Citigroup to slash 11,000 jobs worldwide

Citi jobs slash

In a major restructuring exercise, global banking giant Citigroup today announced that it will cut 11,000 jobs worldwide to save nearly USD 1.1 billion in expenses annually from 2014.

The repositioning exercise comes two months after bank's former India-born CEO Vikram Pandit left the company unceremoniously

The restructuring would result in a "reduction of more than 11,000 positions," a statement by Citi said, adding that "these actions are logical next steps in Citi's transformation."

"While we are committed to-- and our strategy continues to leverage our unparallelled global network and footprint, we have identified areas and products where our scale does not provide for meaningful returns.

And we will further increase our operating efficiency by reducing excess capacity and expenses, whether they centre on technology, real estate or simplifying our operations," Citi's Chief Executive Officer Michael Corbat said.

Citi said the repositioning would generate 900 million dollars of expense savings in 2013.

The annual savings will exceed 1.1 billion dollars annually beginning in 2014, it added.

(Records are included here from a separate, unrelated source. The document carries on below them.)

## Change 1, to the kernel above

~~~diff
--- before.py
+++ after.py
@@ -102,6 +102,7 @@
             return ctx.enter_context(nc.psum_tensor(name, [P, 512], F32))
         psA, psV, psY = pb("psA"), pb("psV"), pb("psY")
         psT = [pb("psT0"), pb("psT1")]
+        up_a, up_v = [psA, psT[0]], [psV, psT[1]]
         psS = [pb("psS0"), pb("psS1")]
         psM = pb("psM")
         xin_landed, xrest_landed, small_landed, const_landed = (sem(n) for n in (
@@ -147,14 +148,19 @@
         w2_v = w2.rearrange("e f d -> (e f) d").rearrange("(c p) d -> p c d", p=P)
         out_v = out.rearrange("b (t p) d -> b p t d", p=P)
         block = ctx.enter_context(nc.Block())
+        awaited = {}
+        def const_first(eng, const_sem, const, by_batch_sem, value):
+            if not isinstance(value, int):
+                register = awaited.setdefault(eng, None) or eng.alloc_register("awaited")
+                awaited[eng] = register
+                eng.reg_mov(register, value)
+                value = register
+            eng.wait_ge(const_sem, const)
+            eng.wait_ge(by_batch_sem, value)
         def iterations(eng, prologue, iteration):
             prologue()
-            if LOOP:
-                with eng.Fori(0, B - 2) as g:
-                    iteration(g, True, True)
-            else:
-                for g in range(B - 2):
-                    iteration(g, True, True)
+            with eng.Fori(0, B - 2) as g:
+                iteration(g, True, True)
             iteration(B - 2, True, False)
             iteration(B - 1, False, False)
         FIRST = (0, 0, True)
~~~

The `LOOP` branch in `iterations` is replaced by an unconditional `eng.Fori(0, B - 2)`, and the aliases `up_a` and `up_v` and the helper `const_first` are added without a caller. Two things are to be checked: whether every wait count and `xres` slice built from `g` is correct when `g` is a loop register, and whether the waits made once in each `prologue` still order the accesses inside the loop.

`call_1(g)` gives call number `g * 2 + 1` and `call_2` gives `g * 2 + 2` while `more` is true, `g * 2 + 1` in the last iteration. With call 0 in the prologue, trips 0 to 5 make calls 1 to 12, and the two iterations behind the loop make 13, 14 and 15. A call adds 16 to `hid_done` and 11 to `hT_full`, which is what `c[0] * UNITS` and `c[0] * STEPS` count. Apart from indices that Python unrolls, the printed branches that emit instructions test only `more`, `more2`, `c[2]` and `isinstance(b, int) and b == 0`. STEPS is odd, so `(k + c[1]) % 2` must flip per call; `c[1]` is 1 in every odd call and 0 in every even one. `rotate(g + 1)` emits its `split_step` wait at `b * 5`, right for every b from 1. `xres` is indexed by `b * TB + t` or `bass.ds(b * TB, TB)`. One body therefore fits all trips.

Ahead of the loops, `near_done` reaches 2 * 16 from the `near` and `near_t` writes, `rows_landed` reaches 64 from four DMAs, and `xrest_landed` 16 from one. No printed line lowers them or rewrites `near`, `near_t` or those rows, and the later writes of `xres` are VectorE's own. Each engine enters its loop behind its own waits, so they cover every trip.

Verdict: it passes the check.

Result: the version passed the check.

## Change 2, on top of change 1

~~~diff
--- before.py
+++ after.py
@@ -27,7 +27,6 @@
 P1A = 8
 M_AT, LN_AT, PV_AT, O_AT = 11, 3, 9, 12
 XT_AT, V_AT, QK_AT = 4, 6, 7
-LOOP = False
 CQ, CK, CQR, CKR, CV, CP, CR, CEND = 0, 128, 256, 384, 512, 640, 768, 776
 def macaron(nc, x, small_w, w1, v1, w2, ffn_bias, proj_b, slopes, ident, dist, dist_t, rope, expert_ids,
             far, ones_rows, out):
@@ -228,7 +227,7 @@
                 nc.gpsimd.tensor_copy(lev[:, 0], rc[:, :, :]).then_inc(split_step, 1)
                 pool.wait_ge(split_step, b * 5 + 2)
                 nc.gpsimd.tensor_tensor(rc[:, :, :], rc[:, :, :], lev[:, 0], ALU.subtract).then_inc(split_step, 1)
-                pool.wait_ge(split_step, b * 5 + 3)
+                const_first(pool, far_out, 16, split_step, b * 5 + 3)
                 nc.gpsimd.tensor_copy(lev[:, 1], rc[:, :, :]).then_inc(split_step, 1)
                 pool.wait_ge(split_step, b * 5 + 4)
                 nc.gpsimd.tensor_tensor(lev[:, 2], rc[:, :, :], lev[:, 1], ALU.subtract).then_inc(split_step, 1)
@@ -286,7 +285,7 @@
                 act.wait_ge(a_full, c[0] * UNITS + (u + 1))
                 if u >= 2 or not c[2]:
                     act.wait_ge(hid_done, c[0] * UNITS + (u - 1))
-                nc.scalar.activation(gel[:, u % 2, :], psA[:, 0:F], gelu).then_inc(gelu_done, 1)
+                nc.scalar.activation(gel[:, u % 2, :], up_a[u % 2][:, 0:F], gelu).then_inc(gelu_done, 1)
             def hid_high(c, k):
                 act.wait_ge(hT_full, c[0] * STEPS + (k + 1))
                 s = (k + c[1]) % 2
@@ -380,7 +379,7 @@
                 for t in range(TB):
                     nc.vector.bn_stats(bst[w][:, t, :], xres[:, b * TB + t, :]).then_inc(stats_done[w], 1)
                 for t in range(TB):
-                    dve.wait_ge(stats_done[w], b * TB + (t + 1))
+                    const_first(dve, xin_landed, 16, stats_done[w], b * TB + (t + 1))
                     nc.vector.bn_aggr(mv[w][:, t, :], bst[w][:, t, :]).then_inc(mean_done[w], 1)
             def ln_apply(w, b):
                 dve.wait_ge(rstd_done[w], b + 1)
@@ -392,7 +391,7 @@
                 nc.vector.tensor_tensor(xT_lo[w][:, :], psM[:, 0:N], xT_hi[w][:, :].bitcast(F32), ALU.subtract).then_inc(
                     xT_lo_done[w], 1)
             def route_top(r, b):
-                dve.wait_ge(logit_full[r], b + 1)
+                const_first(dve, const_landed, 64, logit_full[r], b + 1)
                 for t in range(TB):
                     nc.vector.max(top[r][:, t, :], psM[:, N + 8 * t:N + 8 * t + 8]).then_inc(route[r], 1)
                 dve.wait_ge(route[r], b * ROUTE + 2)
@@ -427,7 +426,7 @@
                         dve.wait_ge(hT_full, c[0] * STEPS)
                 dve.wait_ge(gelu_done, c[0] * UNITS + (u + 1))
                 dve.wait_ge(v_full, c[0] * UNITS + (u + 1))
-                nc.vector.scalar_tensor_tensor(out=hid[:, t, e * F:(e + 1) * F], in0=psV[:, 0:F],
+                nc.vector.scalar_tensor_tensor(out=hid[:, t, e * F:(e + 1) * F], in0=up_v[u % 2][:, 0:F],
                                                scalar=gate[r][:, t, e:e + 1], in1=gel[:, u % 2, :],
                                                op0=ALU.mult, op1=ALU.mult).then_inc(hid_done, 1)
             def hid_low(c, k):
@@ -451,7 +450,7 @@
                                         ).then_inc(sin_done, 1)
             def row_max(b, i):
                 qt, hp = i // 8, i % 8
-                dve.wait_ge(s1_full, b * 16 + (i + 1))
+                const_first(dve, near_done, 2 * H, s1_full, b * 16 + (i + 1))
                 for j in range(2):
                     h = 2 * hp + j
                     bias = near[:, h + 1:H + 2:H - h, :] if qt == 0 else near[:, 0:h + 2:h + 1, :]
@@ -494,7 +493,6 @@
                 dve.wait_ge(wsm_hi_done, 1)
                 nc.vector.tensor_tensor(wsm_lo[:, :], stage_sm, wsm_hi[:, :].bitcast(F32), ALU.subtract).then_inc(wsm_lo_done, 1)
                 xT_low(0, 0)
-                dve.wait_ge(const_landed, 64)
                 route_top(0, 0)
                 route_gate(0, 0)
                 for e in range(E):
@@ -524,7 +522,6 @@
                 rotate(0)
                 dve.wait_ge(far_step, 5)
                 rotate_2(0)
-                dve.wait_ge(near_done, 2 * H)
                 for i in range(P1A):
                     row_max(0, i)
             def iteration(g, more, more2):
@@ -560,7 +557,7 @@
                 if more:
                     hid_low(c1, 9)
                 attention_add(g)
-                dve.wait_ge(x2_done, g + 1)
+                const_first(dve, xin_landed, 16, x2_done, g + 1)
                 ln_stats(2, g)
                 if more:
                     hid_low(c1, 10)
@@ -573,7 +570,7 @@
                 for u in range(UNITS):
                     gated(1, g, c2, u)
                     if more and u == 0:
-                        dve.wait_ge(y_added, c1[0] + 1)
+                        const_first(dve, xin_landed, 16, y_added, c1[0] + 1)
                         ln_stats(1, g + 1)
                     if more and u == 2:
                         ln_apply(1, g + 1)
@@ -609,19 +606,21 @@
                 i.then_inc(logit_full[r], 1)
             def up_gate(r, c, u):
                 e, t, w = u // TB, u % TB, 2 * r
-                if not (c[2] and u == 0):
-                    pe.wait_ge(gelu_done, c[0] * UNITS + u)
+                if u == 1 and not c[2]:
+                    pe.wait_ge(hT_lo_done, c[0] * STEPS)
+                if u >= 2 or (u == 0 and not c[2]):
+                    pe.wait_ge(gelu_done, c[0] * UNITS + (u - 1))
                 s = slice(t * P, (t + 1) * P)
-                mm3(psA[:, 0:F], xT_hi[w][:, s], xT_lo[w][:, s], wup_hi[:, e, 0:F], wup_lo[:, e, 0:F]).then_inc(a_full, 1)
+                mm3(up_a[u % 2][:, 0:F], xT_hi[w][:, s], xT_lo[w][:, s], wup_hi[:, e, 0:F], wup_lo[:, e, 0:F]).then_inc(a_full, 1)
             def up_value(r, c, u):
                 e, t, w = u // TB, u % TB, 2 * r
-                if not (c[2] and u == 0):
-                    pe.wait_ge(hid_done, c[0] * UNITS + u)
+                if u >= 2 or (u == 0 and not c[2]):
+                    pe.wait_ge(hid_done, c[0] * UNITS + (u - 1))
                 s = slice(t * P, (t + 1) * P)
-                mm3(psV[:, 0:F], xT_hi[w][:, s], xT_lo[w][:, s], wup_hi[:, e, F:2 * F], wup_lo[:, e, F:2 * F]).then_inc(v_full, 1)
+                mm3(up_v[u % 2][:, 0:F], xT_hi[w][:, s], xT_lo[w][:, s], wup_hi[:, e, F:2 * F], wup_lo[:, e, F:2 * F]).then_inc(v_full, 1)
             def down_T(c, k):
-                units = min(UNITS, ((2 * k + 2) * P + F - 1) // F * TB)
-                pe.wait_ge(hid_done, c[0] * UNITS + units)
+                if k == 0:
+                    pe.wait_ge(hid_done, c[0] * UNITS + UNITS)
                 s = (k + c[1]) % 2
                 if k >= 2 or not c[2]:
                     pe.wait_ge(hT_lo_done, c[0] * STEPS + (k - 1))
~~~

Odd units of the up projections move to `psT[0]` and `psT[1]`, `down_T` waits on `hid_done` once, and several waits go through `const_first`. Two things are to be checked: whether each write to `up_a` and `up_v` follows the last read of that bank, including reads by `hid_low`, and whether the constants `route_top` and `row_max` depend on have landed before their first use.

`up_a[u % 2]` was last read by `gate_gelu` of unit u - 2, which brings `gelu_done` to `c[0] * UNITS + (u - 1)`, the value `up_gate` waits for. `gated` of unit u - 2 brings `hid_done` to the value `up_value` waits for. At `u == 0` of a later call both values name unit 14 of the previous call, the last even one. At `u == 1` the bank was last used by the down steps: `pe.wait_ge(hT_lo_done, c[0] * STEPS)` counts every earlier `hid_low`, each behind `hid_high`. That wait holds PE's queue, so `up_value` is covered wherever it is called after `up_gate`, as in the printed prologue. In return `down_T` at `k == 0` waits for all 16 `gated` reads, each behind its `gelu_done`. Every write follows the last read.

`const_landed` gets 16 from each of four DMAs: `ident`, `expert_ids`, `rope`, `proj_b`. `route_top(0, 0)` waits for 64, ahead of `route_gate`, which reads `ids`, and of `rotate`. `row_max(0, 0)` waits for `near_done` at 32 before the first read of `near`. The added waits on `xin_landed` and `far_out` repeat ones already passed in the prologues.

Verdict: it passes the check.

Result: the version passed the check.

Citi also expects the repositioning actions to have a negative impact on annual revenues of less than 300 million dollars.

Citi said the repositioning efforts are aimed at reducing expenses and improving efficiency across the company.

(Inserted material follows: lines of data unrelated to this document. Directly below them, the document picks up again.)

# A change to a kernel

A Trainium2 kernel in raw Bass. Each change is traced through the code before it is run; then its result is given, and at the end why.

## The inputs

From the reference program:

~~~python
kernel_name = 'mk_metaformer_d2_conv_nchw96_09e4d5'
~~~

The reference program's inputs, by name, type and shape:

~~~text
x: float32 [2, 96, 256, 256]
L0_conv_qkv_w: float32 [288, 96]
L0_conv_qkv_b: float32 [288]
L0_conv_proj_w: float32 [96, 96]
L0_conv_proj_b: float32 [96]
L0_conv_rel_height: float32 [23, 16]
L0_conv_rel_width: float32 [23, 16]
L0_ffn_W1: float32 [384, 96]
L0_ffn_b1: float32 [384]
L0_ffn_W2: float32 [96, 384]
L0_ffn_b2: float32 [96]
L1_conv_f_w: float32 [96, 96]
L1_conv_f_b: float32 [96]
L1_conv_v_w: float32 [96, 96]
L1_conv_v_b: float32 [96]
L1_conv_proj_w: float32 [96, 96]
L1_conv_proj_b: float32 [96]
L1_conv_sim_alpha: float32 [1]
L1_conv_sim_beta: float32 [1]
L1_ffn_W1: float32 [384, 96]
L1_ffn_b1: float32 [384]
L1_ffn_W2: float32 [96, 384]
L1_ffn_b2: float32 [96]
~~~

About 1,900 positions would be eliminated in Citi's Institutional Clients Group.

More than half of these jobs are in the operations and technology functions that support the business.

Citi added that the actions are designed to streamline its client coverage model in banking and improve overall productivity in the markets business, especially in areas that have been experiencing continued low profitability such as cash equities.

Another 35 percent of the fourth quarter repositioning charges are expected to be incurred in Global Consumer Banking group, resulting in a reduction of 6,200 positions.

As a result, Citi said it expects to either sell or significantly scale back consumer operations in Pakistan, Paraguay, Romania, Turkey and Uruguay.